Pap Ndiaye, an isolated minister in the battle for social and educational diversity
The Minister of National Education, Pap Ndiaye, and Emmanuel Macron (from the back), in the…
Pap Ndiaye was thinking of leaving the club of “invisible” ministers to which he has been igned since his appointment to national education. Thursday, May 11, the former director of the Palais de la Porte Dorée (and therefore of the Museum of the History of Immigration) was to unveil a vast mixed plan, to promote school and social mixing by involving private establishments.

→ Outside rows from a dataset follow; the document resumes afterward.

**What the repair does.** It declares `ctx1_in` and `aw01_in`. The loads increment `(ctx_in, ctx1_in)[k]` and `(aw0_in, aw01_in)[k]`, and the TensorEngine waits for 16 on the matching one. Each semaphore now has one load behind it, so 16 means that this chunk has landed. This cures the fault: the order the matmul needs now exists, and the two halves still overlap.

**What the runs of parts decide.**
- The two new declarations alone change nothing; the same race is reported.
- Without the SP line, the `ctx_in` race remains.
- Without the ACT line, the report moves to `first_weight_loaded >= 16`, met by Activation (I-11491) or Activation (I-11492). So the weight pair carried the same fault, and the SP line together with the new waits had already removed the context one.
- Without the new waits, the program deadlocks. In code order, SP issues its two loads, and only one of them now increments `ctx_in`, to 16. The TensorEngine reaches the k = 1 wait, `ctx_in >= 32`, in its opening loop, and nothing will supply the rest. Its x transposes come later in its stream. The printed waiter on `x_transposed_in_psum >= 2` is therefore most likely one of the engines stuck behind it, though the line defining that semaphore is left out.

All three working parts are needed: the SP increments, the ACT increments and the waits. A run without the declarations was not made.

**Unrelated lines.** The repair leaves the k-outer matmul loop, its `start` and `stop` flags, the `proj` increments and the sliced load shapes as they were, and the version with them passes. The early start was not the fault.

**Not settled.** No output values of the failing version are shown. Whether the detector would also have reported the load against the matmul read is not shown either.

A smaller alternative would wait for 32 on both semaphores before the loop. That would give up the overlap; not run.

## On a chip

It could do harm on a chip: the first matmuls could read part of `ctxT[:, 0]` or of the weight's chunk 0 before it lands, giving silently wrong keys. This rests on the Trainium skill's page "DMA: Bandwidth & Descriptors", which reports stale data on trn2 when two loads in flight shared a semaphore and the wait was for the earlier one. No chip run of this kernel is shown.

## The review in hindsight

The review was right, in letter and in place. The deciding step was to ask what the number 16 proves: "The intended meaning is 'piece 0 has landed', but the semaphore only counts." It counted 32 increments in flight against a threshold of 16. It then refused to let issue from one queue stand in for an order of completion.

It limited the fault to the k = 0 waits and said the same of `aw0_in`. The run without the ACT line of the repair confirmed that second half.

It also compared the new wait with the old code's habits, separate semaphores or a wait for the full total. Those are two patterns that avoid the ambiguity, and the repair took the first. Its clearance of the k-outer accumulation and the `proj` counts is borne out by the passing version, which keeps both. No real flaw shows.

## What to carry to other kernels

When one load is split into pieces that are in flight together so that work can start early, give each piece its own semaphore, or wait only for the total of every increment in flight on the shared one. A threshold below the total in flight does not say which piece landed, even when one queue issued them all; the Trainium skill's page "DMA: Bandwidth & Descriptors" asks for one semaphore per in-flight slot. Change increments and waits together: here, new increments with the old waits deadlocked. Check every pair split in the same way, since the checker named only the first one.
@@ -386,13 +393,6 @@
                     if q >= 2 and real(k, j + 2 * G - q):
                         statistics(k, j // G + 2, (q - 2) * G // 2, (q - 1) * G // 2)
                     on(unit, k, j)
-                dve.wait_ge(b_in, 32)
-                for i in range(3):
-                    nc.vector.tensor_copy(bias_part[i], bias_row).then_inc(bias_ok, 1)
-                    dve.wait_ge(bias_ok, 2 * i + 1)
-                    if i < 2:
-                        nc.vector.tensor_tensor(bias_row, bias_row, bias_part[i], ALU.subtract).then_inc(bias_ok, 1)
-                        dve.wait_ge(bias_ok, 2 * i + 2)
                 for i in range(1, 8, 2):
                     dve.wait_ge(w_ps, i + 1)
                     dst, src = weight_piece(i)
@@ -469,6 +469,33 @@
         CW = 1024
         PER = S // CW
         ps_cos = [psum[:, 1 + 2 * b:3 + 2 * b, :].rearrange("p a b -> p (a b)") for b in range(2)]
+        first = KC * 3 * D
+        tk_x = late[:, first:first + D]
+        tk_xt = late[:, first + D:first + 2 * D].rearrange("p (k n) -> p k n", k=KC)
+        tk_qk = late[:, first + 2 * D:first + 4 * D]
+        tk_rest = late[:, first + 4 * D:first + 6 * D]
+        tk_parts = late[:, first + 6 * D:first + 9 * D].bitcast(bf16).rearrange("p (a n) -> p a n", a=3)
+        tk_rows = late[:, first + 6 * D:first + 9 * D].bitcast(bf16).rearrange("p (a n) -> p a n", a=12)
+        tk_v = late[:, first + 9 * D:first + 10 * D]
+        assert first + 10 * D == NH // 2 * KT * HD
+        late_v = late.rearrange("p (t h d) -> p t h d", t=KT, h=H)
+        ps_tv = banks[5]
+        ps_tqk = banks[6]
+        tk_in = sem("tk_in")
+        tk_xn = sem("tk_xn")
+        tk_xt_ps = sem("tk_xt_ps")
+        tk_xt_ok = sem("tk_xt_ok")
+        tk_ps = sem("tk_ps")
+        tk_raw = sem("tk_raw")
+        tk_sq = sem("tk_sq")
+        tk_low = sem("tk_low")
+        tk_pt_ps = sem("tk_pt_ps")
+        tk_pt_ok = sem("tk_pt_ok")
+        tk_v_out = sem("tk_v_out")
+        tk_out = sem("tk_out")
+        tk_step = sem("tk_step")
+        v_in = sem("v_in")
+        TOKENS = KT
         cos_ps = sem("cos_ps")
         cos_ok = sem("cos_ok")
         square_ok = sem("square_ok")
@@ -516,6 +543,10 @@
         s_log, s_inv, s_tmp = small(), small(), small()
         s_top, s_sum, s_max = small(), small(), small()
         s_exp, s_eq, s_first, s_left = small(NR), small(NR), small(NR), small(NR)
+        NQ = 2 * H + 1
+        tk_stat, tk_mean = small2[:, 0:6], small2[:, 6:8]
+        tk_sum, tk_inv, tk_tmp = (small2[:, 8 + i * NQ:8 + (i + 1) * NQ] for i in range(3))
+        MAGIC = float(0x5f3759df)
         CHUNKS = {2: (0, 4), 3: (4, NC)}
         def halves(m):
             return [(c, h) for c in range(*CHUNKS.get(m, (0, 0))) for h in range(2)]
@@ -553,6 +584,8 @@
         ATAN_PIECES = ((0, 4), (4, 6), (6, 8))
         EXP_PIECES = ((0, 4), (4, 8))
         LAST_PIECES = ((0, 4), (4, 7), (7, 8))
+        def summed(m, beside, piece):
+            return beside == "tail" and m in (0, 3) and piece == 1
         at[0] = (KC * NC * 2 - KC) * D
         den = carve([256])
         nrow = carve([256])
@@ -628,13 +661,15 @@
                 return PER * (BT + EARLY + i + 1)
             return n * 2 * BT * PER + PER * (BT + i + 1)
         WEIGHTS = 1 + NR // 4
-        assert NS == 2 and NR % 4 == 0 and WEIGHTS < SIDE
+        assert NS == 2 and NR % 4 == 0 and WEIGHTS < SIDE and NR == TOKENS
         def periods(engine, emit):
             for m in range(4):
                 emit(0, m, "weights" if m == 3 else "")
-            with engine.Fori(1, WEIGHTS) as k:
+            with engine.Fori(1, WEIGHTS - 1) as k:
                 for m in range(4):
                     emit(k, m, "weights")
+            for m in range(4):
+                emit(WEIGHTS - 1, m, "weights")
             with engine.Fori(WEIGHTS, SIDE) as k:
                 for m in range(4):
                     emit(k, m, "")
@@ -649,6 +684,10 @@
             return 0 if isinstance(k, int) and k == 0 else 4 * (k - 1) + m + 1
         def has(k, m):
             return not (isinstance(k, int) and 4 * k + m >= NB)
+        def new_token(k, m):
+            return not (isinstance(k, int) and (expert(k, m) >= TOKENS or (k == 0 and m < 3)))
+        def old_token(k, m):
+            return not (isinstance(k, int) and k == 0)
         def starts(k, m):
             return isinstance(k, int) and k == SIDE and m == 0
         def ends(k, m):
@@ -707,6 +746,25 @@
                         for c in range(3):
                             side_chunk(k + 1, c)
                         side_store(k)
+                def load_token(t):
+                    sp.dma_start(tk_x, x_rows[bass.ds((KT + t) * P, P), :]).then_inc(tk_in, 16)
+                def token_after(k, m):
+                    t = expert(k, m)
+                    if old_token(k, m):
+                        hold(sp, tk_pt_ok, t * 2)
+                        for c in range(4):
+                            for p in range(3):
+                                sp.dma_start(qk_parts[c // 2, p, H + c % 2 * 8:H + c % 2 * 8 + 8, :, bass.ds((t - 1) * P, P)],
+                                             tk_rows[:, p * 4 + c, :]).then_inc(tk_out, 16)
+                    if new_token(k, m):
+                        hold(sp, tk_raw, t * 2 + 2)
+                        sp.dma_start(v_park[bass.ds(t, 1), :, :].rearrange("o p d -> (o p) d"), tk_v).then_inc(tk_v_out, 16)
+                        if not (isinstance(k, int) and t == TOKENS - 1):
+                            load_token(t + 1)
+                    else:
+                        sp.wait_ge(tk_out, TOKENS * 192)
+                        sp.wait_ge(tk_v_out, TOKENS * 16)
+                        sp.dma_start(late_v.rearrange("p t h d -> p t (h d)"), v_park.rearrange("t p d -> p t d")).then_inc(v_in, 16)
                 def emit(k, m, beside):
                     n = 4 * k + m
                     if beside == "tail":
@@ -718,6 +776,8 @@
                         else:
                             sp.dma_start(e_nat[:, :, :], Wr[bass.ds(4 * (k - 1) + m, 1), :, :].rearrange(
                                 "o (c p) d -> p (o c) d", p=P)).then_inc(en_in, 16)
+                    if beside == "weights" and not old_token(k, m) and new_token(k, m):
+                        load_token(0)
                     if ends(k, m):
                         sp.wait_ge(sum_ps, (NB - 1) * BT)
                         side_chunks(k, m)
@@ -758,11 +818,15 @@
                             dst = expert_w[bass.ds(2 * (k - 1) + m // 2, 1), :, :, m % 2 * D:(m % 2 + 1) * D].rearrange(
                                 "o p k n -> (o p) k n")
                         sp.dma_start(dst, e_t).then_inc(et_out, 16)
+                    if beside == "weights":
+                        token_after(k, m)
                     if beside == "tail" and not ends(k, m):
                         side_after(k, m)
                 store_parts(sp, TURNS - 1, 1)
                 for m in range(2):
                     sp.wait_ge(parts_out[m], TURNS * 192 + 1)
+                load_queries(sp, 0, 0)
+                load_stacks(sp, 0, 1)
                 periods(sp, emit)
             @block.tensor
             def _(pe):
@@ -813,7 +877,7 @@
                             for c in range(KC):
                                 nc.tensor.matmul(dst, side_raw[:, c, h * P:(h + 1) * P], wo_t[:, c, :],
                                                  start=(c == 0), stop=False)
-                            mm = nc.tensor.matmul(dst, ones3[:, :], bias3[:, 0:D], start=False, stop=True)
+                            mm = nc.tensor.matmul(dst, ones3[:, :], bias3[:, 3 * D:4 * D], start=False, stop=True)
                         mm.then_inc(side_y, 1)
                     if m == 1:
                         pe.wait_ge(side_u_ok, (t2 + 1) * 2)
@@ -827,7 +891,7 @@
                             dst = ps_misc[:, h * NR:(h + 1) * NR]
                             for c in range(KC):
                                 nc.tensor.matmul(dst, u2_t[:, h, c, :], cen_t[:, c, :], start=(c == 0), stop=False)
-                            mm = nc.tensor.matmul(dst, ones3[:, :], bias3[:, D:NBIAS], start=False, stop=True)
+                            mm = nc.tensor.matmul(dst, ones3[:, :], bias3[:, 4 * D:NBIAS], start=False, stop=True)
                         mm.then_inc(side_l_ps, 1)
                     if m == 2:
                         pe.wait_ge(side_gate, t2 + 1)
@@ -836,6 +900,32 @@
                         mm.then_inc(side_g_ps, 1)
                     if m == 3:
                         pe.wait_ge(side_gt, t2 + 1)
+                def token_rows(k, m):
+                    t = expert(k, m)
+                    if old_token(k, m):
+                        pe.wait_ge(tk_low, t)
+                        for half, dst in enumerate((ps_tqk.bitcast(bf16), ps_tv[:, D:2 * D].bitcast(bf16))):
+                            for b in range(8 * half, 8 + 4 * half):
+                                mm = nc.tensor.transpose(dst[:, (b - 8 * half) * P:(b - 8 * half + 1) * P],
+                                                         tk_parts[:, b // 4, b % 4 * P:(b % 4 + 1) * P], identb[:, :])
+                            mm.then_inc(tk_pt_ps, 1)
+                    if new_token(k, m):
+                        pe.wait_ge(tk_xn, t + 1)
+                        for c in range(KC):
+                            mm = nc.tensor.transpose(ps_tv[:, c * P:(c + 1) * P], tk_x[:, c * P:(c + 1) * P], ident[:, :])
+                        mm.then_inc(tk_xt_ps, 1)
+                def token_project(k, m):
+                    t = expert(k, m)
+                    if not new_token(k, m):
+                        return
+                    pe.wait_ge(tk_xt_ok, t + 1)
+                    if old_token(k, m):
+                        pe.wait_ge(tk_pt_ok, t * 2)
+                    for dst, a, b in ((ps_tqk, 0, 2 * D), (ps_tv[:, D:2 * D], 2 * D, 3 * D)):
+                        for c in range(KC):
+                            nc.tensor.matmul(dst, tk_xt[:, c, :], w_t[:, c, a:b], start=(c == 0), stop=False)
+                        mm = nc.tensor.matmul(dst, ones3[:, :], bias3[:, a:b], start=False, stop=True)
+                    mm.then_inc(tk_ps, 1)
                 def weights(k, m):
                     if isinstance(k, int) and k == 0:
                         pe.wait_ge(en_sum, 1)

But this project, potentially explosive and postponed since January, has gradually deflated. “We have some difficulties, it is clear that the headwinds are strong”admits the Minister, the day before, to the World. “A part of the right would like to portray me as someone who would like to relaunch the debate on “free school”, by making me a new Alain Savary [ministre de l’éducation nationale sous le gouvernement Mauroy en 1984]. I do not put myself in his footsteps, even if I have a lot of admiration for the former minister and the resistant, unjustly forgotten “observes the historian.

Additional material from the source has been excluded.